Looting the wrecks is enlightening. The Apocalypse wasn't protecting the Myrmidon, both ships were mining gas. Our assault was a straightforward gank. But both ships also were fitted with a warp core stabiliser each, making them less susceptible to warp disruption effects, so it was good that I brought my Onyx. It was all over rather more quickly than I expected. And by this time the rest of our fleet has jumped in to the C5 looking for a fight. Even though I wasn't sure what we'd be fighting I feel a little guilty for getting the hopes up of the fleet. That is, until the Nidhoggur carrier appears seventy kilometres away from us and launches its fighters.
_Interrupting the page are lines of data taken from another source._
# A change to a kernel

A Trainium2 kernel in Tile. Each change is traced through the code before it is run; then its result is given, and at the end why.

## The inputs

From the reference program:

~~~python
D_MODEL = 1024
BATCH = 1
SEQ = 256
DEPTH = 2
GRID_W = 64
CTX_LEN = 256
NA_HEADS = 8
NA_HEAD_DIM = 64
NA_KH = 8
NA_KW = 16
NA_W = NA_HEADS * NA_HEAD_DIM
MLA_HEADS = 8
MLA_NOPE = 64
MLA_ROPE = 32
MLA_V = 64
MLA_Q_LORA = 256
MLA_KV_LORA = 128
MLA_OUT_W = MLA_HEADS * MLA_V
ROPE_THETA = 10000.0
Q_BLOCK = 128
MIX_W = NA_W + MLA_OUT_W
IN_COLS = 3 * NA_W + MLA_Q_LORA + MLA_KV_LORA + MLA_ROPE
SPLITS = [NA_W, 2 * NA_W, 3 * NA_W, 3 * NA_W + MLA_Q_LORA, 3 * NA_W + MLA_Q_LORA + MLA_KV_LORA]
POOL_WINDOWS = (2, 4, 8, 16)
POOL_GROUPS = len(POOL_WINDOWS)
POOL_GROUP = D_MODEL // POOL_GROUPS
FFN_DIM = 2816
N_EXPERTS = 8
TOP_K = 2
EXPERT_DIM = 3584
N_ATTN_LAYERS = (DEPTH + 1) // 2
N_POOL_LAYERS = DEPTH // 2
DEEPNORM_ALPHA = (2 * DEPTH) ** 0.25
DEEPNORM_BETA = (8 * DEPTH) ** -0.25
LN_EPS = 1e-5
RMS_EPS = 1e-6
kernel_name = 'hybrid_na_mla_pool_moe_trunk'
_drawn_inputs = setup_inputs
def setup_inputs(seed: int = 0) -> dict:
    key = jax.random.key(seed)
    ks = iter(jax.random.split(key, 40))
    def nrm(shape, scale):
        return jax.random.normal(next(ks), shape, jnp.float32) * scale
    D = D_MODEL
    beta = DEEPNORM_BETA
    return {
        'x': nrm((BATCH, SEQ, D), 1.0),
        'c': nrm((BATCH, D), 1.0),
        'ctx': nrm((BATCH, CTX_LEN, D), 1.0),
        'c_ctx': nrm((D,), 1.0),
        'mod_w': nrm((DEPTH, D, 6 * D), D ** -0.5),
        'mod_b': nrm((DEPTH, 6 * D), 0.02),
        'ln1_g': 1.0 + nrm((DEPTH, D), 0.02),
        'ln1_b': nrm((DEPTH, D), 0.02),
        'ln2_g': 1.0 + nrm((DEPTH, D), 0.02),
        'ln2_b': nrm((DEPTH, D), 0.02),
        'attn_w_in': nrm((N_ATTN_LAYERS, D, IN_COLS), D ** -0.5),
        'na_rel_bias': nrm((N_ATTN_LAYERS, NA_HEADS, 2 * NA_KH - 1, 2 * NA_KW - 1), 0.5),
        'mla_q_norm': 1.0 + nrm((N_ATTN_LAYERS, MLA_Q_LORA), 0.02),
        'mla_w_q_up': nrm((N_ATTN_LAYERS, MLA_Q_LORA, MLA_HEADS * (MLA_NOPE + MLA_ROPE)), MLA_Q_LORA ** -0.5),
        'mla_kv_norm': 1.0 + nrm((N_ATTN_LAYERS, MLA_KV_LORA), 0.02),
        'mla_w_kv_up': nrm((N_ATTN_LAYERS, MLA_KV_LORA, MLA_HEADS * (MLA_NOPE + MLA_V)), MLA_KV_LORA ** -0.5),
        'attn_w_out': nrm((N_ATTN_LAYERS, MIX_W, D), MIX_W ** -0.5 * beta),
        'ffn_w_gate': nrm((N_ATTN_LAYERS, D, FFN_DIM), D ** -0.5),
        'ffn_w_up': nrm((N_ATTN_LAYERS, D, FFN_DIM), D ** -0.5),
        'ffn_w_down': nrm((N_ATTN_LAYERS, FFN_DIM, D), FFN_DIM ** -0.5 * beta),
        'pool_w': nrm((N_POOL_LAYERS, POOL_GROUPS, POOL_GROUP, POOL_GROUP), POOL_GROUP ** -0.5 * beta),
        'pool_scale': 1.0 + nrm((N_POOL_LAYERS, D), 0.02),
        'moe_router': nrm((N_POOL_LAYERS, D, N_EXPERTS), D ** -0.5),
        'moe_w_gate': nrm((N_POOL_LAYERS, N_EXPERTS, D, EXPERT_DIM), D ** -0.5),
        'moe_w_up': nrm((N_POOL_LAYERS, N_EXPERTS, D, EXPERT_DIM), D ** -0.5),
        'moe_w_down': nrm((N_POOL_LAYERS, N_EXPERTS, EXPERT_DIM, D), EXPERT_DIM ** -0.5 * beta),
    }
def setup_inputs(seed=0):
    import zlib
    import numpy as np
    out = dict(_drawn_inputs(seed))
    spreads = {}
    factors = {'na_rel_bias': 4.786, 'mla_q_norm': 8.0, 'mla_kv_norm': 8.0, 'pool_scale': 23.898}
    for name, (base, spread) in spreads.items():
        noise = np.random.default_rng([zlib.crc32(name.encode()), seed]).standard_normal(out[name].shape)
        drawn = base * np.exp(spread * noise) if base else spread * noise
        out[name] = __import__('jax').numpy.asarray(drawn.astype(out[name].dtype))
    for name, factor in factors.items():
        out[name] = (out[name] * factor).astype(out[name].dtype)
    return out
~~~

  1. 7 Responses to “Lost and found”

  2. Pray that I'm always on my guard and never careless enough to be within light years on the opposite side of your icy paws in WH space :)

    You really scare me lol.

    By Ardent Defender on Aug 5, 2010

  3. What the....! You're leaving us hanging?? What happened with the Carrier??? Curious minds MUST know!! -.-

    By Selina on Aug 5, 2010

  4. What carrier?

    By pjharvey on Aug 5, 2010

  5. "I would normally wonder why Kairs left the ship behind"

    Who kairs?

    By Stabs on Aug 6, 2010

  6. I've only just recovered from reading that, Stabs.

    By pjharvey on Aug 10, 2010

  7. I'm in KAIRS, I presume we lost it during one of our "less successful" wormhole closings.. I don't recall losing any ships in that sort of manner in months though!?

    By Asarus Atreyu on Sep 2, 2010

  8. My journal is lagging a bit behind my adventures, so I probably found the Myrmidon mid-July, if not earlier. At least your explanation gives the reason why the ship was left behind.

    I suppose the unlucky pilot had to commit podicide to get back to k-space.

    By pjharvey on Sep 2, 2010

Sorry, comments for this entry are closed.